Apologies if my post wasn’t very clear. What I was trying to say, is that rather than go head-to-head with the competition and rival liquid biopsy platforms, AN’s preferred strategy is to work with them and complement their existing services. Sounds a good plan to me.
It’s good to have some discussion back on the board and last two day’s SP rise have been very welcome.
Yes Thompi
AN does articulate the difference between Parsortix and others in the liquid biopsy space very well. However, we are brand new to the space and others are years ahead in terms of evolution, development and market penetration. Albeit with an arguably inferior test. But they are their tests. For the reasons AN points out we have every reason to see Parsortix emerge successful in time. But if you are a patient in need today, Parsortix can only help with MBC. Hopefully Ovarian will be added shortly and prostate in around a year. I would like to see these smaller tests prove clinical relevance by having more larger studies underway just like ovarian and prostate. These are our vital pipeline. Then we can get accreditation or regulatory approval.

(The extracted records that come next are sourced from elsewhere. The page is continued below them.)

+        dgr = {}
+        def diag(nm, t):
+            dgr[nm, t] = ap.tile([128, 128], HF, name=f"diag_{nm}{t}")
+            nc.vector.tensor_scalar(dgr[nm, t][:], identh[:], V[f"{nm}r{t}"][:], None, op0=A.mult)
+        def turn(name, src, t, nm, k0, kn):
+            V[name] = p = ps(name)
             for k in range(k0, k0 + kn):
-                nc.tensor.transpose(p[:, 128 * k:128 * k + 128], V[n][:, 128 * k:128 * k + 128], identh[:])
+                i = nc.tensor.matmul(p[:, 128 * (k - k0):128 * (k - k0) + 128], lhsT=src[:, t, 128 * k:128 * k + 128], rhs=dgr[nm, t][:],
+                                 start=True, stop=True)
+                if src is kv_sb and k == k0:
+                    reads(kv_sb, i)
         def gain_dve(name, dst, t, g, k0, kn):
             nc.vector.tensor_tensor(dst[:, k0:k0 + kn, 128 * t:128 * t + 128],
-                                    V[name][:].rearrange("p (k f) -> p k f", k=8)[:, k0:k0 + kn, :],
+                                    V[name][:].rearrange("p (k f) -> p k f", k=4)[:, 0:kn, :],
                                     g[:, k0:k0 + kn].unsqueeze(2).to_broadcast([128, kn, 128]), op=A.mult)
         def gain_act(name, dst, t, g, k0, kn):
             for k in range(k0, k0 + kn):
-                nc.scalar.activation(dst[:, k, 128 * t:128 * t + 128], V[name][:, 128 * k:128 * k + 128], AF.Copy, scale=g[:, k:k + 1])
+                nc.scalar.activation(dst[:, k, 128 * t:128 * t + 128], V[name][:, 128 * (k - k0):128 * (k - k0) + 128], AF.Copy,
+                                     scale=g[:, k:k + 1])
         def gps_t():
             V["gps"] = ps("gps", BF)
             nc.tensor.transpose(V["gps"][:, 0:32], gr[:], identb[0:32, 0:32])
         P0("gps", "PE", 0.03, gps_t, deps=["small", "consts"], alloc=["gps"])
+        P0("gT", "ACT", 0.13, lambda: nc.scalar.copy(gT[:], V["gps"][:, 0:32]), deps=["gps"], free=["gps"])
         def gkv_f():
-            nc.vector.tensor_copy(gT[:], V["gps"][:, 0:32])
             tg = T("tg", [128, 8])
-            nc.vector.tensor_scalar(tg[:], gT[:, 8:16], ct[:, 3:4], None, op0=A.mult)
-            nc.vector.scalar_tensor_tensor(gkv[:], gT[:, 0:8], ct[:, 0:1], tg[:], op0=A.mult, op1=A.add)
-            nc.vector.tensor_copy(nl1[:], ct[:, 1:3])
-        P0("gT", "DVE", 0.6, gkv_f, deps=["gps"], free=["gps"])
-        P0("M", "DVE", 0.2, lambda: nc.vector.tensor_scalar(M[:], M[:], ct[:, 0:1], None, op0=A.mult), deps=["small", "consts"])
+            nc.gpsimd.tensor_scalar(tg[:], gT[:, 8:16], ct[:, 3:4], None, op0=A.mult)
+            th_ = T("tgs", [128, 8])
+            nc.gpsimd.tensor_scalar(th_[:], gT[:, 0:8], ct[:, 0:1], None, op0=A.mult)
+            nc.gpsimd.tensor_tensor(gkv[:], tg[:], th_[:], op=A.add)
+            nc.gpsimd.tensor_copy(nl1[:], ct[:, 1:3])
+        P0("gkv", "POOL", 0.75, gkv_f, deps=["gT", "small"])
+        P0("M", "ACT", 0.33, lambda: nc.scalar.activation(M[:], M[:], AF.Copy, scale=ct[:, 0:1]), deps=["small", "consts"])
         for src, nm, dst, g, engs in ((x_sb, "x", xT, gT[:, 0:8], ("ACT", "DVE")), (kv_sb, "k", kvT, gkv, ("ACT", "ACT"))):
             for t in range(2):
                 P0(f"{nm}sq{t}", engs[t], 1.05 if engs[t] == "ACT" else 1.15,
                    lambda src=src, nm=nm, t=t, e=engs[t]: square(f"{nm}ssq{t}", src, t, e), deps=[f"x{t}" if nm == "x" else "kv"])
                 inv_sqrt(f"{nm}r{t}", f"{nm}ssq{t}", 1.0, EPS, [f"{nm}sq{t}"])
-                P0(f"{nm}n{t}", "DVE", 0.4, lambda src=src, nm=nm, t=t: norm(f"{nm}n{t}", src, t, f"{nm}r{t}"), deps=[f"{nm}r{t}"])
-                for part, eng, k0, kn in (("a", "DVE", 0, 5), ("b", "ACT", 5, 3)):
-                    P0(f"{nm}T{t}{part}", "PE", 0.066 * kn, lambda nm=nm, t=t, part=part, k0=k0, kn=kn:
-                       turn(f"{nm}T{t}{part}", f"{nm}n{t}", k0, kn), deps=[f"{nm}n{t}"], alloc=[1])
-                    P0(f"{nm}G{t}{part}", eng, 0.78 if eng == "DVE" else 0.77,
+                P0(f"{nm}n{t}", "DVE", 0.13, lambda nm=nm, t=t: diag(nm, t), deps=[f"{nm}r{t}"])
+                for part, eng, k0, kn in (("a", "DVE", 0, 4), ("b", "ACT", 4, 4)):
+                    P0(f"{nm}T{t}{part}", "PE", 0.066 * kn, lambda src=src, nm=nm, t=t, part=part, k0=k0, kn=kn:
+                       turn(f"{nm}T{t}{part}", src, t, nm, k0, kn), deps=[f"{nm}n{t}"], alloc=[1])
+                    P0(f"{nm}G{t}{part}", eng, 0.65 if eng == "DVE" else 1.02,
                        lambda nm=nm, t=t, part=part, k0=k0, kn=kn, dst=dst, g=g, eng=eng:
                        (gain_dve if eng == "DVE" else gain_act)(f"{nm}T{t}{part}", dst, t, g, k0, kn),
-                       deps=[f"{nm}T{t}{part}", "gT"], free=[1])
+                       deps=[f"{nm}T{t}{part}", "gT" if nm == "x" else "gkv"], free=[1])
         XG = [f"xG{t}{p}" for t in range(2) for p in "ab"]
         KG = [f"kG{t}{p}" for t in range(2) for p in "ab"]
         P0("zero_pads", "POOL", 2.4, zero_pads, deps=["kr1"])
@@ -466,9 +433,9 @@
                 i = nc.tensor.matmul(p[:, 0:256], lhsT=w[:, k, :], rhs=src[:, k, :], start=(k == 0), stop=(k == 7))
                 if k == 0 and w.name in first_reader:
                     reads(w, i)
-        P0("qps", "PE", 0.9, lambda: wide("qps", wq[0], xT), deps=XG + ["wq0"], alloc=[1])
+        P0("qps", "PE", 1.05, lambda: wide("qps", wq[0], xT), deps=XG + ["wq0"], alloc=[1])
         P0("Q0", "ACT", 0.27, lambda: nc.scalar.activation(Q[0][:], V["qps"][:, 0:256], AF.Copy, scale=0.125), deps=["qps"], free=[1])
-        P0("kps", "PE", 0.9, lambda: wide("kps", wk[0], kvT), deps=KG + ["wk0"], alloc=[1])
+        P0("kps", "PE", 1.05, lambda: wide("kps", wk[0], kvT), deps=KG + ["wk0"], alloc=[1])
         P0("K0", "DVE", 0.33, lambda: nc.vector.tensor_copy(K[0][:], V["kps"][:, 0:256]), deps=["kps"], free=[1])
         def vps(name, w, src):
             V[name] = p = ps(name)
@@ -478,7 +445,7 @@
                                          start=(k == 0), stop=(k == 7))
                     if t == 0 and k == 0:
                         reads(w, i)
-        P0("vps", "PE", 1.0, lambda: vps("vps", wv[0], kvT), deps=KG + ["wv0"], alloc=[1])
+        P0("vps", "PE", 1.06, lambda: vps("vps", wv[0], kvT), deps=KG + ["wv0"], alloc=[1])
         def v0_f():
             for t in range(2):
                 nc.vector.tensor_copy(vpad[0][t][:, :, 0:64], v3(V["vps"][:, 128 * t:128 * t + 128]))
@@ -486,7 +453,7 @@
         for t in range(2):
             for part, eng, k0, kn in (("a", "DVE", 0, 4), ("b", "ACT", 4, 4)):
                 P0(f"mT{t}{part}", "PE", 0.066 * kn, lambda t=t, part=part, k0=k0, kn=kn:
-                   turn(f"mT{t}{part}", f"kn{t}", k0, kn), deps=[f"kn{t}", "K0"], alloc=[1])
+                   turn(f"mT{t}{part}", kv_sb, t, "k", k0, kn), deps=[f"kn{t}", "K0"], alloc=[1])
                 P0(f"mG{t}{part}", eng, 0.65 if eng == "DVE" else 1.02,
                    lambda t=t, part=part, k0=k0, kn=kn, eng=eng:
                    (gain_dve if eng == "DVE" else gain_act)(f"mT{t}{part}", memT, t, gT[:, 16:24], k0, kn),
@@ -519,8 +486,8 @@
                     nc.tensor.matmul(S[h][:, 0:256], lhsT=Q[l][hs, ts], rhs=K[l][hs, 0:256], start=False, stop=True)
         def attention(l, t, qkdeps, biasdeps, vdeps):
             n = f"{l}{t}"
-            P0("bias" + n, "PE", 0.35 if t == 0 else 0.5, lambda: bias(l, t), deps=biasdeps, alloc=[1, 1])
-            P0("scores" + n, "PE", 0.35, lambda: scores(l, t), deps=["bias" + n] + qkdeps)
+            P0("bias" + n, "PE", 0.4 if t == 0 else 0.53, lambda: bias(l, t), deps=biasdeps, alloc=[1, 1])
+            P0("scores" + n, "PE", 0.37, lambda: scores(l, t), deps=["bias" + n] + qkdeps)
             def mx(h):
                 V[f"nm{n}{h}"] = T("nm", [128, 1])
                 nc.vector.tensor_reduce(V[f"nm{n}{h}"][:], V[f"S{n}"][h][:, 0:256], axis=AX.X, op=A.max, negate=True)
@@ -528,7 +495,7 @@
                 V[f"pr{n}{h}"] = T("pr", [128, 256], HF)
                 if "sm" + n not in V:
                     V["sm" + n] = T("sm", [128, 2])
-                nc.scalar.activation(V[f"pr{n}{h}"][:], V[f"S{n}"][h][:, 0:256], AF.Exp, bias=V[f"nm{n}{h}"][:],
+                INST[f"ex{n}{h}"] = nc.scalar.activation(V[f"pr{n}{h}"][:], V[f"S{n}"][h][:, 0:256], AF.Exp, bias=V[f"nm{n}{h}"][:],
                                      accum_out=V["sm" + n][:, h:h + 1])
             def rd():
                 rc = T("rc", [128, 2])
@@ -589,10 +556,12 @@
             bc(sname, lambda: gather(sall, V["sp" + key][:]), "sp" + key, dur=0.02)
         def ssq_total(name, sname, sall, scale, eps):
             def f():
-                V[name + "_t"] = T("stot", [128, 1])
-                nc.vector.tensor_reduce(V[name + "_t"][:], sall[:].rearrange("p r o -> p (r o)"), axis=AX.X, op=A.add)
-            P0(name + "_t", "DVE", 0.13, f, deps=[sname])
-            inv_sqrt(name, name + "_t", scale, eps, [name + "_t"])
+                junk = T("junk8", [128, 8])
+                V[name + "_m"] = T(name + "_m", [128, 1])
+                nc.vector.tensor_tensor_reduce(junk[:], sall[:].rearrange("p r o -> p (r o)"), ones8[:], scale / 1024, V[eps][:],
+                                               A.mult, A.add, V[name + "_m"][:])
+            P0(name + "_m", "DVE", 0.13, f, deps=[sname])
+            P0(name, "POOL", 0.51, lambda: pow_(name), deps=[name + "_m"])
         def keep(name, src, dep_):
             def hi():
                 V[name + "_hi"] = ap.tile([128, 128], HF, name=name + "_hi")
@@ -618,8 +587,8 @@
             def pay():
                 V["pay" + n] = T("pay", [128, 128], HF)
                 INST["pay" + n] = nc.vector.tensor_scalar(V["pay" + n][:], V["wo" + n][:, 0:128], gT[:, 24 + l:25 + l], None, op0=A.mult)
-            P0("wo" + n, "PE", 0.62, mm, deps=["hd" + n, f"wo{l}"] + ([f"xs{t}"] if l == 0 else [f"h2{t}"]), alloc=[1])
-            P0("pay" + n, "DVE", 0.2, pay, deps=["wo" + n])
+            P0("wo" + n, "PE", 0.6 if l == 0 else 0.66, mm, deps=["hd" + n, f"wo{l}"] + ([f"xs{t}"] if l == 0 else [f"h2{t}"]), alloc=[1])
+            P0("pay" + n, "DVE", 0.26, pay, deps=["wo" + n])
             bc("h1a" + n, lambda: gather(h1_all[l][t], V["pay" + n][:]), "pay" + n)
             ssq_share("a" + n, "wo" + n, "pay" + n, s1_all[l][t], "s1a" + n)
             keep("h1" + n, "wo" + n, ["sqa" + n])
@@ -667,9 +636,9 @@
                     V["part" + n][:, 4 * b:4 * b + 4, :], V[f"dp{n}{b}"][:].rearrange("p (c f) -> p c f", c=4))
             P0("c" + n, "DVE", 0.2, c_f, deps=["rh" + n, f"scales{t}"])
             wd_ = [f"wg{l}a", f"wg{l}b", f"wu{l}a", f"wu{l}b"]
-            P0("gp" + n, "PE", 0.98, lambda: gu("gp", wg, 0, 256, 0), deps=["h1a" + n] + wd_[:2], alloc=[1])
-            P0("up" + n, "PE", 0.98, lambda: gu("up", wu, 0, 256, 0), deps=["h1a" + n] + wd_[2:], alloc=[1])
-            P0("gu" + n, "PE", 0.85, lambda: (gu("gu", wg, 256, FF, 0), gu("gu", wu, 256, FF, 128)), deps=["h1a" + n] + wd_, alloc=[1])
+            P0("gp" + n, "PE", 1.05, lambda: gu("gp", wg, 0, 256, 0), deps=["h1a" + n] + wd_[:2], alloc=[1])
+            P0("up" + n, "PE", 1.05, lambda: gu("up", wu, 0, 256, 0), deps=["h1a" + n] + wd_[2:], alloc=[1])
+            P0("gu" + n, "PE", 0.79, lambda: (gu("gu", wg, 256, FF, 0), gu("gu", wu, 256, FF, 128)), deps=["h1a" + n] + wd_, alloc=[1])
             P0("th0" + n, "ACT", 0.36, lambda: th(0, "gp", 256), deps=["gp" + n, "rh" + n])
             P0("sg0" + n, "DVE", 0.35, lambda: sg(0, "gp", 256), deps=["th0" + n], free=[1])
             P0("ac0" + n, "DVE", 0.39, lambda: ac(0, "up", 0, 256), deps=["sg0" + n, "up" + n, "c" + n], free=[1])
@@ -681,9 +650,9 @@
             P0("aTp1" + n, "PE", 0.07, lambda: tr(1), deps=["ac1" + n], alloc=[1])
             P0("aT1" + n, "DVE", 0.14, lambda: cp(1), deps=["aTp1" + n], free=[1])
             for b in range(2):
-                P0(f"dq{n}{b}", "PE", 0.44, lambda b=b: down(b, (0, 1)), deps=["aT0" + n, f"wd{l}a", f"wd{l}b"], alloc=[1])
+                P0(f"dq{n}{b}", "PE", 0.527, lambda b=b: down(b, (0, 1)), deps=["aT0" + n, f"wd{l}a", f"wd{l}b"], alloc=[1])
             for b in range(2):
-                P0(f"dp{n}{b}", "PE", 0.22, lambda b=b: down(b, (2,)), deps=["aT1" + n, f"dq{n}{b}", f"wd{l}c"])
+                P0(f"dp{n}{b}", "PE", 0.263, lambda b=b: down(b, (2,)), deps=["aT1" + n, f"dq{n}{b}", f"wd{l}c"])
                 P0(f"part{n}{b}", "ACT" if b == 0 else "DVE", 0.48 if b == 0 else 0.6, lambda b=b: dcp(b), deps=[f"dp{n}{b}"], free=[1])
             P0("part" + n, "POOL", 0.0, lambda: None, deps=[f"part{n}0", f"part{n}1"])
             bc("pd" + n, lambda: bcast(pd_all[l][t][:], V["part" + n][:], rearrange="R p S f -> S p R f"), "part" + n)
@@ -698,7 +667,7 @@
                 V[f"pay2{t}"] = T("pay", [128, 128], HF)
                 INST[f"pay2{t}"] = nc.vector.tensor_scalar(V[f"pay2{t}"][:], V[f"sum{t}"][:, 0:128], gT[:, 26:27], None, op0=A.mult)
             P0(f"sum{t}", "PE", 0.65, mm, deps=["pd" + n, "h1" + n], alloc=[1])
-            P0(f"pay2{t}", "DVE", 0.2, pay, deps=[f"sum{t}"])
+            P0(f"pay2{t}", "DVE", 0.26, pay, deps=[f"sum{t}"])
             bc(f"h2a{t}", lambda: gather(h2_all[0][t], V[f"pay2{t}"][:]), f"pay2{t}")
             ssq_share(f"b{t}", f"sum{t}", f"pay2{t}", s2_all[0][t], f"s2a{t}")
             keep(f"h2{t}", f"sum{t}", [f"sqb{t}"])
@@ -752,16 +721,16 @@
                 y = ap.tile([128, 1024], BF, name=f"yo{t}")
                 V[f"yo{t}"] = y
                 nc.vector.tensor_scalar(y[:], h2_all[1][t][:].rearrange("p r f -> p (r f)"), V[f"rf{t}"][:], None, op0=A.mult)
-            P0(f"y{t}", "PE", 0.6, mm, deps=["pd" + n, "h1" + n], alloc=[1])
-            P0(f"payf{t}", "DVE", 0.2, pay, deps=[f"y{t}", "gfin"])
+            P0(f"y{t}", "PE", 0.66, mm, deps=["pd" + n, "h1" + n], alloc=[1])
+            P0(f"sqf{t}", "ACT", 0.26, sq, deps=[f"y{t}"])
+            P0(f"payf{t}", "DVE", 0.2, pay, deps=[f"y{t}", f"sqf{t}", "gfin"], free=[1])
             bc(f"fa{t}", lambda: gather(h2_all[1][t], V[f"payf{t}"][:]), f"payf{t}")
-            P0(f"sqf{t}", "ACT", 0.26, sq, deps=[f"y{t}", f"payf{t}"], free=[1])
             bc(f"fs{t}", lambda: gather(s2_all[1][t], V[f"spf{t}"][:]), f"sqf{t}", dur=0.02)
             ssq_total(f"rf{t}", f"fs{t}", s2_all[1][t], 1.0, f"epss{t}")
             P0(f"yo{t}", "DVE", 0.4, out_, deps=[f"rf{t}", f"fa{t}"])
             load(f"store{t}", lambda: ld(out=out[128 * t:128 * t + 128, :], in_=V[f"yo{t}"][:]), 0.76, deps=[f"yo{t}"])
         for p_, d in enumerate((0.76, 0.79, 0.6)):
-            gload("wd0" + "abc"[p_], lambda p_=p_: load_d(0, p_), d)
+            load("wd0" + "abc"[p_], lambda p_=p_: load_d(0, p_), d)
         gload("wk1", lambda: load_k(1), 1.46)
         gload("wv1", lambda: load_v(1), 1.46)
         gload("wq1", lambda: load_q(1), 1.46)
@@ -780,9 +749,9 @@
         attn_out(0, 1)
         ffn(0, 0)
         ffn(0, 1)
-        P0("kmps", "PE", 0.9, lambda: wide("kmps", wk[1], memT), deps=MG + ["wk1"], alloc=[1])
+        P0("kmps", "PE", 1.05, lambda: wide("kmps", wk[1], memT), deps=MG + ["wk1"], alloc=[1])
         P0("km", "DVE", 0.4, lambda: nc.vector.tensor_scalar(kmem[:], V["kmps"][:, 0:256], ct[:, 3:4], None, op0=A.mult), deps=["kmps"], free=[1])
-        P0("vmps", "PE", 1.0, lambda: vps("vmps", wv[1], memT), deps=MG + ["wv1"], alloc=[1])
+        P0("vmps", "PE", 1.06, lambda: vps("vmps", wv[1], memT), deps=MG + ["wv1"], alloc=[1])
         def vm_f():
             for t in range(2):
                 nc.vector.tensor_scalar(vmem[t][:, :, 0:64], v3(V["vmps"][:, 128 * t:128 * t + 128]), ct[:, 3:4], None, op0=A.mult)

I have seen a number of interviews & analyst presentations where AN is asked about the competition. He has always said that Parsortix can complement and enhance their services and stressed that he wants to work with them.
Sorry it’s a bit long, but this is AN’s verbatim answer to a competition related question, that the Proactive interviewer asked during the interview he gave on the day AGL received FDA approval.
“ These companies are focused on the same market area, which is liquid biopsy, but none of them are focused on recovering intact living cancer cells which are involved in spreading the disease.
These companies work with fragments of dead cells called circulating tumour DN. It only enables the investigation of DNA and actually, because the cells dead, it really gives a retrospective view. If you can get an intact cancer cell, particularly one that's in the bloodstream, spreading the disease part of the metastatic process, you've got the best possible sample for analysis and it's the closest proxy to the existing standard of care tissue biopsy. And you can look at DNA, RNA, protein expression and you can look at the actual cell. So you can look at the morphology of the cell and investigators with all number of different and laboratory techniques. So it provides a complete picture.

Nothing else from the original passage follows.